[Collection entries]
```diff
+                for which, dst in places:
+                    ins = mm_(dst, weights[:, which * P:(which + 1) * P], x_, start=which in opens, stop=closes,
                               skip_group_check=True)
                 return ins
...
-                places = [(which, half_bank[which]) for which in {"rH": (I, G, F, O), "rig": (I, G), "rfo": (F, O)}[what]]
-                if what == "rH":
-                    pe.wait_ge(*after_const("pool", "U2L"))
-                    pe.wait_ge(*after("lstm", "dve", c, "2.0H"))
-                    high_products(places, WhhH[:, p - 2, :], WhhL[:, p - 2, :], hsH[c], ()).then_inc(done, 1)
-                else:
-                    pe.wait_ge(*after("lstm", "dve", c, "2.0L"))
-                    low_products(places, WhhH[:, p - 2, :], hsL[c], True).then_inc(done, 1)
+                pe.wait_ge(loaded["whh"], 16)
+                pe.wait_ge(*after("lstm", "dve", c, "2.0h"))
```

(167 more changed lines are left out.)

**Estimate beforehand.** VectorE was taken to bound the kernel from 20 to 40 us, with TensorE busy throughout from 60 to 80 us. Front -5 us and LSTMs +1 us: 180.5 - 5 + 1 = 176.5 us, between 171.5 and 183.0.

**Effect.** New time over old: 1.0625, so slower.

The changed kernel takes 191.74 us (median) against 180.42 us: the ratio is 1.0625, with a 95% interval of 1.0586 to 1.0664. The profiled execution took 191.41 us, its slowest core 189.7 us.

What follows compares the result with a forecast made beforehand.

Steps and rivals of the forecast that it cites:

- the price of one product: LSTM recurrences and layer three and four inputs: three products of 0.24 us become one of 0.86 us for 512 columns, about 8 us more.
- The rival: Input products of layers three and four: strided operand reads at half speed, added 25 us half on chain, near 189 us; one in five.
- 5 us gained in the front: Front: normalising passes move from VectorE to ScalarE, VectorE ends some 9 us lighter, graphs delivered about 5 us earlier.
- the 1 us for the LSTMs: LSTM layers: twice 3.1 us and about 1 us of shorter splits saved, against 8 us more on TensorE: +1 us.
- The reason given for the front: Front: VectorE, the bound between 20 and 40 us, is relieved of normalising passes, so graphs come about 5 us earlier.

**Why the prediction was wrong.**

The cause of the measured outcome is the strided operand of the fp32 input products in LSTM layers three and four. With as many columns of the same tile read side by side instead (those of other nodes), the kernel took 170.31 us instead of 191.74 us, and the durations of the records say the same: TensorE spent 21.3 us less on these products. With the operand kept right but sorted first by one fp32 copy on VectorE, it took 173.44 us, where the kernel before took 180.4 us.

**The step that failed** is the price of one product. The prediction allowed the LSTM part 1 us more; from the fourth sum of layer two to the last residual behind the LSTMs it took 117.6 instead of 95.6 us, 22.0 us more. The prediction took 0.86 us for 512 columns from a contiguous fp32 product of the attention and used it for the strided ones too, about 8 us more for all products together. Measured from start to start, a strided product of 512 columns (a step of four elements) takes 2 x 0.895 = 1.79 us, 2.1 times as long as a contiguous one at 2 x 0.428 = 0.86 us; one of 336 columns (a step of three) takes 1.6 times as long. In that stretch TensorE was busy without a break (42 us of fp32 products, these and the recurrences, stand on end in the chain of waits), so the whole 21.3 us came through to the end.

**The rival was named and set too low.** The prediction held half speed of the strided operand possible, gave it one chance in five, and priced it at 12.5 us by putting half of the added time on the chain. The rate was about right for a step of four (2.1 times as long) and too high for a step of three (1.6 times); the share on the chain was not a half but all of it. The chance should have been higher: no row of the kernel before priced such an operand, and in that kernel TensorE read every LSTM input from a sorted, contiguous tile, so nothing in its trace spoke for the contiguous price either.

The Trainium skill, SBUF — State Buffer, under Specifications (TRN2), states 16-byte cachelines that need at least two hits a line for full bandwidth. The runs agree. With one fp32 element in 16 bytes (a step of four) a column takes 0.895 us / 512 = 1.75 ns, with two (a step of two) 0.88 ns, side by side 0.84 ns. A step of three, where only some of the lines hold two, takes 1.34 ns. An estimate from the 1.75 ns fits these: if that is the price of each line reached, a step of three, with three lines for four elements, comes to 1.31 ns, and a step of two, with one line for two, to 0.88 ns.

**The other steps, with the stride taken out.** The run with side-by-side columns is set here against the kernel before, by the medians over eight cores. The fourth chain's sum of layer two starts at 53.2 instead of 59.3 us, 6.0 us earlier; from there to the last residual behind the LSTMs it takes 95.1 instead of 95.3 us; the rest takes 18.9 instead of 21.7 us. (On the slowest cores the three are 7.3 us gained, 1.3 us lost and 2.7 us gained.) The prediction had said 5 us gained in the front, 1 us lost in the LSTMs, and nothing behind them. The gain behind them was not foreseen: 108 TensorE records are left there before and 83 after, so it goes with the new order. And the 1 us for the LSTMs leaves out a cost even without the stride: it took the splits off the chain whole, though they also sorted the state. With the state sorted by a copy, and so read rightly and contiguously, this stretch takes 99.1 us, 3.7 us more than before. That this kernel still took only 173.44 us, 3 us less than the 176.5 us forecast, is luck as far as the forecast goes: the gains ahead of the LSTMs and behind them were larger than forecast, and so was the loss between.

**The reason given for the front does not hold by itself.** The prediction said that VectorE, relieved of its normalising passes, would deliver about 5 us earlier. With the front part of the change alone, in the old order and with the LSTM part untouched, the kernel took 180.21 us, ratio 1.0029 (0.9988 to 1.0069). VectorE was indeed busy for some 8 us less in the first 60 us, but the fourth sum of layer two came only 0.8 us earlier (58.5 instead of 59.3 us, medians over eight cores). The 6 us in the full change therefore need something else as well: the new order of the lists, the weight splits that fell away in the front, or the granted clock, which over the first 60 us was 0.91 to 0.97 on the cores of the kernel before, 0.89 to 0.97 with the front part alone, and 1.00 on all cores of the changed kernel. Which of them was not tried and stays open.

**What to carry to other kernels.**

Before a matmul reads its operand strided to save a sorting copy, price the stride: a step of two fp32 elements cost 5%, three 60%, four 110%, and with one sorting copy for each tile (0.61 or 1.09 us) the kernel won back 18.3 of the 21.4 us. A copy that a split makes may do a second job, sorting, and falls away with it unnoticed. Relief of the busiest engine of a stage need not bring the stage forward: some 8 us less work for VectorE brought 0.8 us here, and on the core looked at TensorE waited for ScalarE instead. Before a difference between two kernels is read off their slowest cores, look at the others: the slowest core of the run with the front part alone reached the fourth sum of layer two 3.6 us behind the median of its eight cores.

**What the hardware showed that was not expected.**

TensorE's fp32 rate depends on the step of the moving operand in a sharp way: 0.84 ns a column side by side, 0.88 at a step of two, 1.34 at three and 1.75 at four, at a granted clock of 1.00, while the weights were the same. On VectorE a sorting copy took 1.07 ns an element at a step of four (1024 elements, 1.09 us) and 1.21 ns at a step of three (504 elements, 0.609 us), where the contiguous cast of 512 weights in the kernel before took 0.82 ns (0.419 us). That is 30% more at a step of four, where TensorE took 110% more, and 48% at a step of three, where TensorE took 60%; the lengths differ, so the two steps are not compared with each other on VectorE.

--

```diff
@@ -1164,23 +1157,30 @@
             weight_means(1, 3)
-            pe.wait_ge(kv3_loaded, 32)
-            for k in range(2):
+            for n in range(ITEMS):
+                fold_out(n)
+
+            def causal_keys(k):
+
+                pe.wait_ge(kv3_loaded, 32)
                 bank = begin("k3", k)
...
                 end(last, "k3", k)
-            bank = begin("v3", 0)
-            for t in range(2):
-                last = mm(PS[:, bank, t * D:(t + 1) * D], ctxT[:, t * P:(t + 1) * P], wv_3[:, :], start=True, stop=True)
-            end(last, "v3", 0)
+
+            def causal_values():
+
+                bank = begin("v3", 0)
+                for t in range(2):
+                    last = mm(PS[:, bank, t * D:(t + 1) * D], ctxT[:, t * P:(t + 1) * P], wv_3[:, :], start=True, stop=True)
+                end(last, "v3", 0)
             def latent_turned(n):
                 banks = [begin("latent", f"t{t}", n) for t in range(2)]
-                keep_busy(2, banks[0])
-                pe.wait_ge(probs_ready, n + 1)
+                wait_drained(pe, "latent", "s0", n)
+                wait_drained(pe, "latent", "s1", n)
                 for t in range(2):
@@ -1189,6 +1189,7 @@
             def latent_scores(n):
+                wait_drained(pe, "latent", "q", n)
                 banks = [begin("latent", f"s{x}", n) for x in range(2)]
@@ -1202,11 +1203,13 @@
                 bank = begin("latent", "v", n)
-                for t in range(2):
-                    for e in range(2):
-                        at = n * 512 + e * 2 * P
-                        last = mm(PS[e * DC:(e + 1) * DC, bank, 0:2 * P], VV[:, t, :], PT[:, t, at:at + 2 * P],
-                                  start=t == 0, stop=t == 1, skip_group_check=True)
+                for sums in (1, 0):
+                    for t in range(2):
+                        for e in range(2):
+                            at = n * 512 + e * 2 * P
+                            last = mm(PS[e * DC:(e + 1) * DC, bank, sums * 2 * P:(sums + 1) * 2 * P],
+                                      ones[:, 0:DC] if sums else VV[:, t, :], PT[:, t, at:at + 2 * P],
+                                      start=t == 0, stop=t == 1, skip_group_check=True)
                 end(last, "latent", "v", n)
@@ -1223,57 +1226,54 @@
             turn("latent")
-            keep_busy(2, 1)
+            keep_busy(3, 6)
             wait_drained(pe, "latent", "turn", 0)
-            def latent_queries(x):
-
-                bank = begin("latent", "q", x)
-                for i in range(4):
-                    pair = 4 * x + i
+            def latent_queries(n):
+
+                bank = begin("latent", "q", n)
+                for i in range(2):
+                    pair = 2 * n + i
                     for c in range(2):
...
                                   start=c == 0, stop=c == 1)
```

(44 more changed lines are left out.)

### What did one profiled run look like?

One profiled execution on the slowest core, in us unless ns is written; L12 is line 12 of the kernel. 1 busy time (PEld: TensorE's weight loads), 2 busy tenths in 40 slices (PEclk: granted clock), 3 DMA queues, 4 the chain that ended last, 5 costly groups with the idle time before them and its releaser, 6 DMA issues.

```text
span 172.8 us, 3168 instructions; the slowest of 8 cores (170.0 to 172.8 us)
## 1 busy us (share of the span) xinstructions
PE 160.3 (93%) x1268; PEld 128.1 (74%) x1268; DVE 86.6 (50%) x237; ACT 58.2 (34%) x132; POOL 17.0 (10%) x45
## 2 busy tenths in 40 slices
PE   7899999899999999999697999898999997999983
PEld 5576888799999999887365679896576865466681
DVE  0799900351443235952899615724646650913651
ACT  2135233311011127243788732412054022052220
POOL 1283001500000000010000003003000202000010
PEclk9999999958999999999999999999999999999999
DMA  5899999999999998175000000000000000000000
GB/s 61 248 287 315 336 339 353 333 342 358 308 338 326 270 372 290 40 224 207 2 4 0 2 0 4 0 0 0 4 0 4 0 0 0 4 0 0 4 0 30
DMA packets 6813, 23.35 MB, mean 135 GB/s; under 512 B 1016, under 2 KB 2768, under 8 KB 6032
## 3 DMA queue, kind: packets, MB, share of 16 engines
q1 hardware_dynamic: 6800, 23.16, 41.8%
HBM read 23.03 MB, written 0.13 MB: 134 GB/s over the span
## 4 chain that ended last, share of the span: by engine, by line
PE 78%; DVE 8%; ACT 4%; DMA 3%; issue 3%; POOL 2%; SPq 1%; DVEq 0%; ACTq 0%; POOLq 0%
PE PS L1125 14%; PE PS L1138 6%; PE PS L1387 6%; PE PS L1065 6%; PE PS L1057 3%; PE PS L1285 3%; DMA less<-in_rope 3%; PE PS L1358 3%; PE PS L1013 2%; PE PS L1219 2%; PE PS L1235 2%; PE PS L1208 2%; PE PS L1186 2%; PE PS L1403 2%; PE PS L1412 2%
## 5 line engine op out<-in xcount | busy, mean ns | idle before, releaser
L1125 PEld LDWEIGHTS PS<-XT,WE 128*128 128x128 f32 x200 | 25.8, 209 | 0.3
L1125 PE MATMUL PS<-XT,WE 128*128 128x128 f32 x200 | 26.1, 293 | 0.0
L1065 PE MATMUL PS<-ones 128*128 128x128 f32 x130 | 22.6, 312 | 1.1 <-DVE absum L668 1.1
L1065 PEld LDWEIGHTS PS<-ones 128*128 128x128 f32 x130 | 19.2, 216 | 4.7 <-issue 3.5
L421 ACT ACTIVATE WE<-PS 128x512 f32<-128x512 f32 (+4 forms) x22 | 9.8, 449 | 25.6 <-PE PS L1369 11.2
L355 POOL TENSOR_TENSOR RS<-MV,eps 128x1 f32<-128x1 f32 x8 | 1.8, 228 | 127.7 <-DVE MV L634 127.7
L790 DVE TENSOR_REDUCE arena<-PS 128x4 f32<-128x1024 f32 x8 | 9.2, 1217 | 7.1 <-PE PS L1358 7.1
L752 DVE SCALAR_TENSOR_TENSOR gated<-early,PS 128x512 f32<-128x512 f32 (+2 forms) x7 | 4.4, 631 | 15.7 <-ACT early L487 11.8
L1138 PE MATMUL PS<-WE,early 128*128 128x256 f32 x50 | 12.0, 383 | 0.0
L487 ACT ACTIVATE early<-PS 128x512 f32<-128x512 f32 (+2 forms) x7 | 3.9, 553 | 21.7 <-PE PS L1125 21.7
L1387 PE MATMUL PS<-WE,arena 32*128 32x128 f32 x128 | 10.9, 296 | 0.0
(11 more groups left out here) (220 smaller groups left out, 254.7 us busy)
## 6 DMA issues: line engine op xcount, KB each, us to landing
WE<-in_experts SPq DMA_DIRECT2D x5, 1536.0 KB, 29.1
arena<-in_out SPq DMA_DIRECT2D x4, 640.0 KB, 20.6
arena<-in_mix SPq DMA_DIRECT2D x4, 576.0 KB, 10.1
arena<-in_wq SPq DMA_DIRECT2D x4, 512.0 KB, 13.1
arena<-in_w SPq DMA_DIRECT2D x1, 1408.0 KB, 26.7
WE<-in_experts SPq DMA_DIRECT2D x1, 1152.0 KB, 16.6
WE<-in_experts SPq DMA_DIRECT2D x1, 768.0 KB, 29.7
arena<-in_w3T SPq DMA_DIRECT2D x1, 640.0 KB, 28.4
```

---

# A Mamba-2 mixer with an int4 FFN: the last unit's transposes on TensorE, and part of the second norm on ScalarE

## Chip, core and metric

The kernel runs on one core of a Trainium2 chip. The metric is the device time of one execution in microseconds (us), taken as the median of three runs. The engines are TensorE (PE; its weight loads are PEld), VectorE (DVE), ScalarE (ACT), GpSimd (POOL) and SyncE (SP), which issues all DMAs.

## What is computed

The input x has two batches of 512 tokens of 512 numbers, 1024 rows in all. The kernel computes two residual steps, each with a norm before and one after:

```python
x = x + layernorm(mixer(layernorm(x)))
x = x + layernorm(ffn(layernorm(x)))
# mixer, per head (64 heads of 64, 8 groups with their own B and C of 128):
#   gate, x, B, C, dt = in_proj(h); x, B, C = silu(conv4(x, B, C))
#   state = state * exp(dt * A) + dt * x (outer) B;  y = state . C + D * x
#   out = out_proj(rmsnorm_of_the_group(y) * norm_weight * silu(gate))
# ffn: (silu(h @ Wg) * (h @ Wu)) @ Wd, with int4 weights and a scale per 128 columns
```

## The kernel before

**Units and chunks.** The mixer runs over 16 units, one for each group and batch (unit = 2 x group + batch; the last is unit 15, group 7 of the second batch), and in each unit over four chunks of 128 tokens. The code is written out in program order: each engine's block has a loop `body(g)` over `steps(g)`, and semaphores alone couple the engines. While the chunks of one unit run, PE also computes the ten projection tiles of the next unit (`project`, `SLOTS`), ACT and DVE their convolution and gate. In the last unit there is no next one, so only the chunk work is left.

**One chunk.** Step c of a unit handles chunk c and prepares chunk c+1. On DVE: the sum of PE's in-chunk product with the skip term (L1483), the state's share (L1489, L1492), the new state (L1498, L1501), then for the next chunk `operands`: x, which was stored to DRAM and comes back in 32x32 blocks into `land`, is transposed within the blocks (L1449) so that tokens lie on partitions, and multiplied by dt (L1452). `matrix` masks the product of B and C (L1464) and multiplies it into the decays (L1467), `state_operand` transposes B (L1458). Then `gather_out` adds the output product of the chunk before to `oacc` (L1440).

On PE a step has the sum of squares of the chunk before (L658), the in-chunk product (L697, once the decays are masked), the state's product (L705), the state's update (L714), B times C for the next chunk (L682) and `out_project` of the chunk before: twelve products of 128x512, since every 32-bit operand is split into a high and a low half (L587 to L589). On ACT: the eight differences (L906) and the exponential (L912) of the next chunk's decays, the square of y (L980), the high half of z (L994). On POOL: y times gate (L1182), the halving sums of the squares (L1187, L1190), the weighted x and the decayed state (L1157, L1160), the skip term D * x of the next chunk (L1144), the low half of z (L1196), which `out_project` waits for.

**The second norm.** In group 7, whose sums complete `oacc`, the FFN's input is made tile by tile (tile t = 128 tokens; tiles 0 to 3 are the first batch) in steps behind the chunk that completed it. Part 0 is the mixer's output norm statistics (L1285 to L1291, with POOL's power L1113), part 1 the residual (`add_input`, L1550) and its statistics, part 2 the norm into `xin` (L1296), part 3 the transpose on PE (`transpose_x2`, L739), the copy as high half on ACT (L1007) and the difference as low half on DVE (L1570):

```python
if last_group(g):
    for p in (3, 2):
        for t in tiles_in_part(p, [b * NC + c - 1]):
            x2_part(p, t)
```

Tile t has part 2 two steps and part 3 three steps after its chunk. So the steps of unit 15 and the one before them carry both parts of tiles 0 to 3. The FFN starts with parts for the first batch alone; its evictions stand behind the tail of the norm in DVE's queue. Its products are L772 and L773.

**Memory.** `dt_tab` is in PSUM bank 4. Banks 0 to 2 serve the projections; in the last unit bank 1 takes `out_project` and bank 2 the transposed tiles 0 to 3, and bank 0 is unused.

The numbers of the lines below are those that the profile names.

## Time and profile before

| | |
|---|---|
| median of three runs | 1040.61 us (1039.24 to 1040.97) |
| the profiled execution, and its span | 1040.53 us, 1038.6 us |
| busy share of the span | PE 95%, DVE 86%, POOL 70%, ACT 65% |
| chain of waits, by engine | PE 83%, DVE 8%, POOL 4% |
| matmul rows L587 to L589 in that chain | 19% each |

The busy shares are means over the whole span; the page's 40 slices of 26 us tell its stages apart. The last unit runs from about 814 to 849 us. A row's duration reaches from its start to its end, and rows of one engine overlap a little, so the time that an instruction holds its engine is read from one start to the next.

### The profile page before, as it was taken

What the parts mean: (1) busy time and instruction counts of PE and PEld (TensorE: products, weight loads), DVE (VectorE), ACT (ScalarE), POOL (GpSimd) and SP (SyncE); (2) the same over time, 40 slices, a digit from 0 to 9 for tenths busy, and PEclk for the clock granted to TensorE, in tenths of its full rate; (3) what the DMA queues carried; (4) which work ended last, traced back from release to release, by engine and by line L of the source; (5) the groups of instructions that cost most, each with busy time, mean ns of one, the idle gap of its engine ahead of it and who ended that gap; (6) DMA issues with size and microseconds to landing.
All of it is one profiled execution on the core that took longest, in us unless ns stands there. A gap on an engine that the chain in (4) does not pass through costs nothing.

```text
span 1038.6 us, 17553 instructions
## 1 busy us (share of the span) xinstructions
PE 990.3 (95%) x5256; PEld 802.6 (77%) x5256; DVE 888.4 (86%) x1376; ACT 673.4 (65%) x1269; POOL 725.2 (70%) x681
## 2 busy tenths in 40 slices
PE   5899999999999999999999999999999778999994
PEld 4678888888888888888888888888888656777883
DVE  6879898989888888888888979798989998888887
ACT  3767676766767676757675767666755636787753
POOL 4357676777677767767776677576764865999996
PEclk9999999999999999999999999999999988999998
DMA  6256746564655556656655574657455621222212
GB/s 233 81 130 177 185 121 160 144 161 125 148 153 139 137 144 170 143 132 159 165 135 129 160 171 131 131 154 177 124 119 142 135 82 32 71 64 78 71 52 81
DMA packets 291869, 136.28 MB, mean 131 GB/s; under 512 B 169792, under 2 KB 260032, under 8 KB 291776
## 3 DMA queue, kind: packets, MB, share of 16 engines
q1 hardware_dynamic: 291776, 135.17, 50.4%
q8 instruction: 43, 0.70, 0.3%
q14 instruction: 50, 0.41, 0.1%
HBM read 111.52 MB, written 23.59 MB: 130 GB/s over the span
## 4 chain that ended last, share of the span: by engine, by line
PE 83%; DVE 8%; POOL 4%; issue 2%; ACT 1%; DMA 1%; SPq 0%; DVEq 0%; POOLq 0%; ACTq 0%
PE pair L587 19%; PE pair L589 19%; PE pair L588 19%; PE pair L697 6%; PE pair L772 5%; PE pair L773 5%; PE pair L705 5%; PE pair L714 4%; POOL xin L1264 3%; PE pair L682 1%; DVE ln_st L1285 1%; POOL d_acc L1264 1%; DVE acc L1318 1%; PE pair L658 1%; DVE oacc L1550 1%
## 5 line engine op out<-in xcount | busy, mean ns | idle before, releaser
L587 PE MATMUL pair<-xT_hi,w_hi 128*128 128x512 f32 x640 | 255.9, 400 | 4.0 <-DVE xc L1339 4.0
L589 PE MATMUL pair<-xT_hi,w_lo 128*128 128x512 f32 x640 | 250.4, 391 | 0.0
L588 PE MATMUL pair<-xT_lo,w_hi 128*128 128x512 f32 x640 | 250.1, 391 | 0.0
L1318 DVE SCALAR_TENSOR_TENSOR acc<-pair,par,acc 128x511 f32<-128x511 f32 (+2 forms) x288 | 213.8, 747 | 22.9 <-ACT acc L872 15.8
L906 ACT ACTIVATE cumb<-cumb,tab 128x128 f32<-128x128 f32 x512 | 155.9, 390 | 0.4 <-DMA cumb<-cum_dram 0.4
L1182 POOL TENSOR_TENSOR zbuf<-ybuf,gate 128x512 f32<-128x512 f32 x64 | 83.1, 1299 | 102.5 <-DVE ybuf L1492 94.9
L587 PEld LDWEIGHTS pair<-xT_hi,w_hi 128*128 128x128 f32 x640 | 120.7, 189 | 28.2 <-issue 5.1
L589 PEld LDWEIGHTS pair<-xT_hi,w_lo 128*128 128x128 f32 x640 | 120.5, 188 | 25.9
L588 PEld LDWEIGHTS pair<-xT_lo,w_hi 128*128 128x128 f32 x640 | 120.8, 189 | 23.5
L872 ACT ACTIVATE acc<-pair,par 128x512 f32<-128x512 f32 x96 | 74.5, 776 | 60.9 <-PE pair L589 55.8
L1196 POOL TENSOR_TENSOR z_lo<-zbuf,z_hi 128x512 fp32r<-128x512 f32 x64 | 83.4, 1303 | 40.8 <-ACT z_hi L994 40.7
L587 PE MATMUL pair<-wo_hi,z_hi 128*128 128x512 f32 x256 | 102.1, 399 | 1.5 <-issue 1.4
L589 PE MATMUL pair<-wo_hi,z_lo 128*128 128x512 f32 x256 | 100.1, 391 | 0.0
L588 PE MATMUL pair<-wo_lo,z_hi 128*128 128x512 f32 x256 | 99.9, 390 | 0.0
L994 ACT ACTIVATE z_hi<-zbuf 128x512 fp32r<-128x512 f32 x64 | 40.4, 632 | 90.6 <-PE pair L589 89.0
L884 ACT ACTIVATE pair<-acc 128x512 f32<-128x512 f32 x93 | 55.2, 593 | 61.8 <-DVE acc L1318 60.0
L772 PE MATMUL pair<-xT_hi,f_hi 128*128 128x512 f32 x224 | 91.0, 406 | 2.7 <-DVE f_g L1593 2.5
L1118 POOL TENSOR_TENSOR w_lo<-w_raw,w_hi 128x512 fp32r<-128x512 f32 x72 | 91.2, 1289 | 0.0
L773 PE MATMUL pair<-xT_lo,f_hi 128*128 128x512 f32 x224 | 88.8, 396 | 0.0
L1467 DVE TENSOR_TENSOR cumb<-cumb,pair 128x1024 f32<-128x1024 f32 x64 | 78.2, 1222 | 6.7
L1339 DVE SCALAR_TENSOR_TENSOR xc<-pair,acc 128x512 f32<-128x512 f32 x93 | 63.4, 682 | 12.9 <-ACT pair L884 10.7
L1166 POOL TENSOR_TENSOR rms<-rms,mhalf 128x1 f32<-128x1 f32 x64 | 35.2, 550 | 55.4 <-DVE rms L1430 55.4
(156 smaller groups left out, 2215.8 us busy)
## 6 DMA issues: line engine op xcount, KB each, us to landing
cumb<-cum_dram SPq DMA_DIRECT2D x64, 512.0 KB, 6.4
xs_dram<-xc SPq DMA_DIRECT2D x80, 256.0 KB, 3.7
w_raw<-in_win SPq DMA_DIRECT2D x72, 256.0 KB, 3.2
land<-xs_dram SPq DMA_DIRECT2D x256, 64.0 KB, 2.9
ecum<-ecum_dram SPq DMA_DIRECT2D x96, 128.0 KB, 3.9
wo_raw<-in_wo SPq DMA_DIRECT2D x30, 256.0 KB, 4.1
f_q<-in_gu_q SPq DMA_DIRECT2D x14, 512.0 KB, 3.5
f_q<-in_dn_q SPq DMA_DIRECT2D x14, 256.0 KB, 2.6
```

**About this task**:
In the data above, find the line with "- The reason" and the line with "prediction was wrong.**". Retype both, plus every line between them, exactly.

**Answer for the task**:
- The reason given for the front: Front: VectorE, the bound between 20 and 40 us, is relieved of normalising passes, so graphs come about 5 us earlier.

**Why the prediction was wrong.**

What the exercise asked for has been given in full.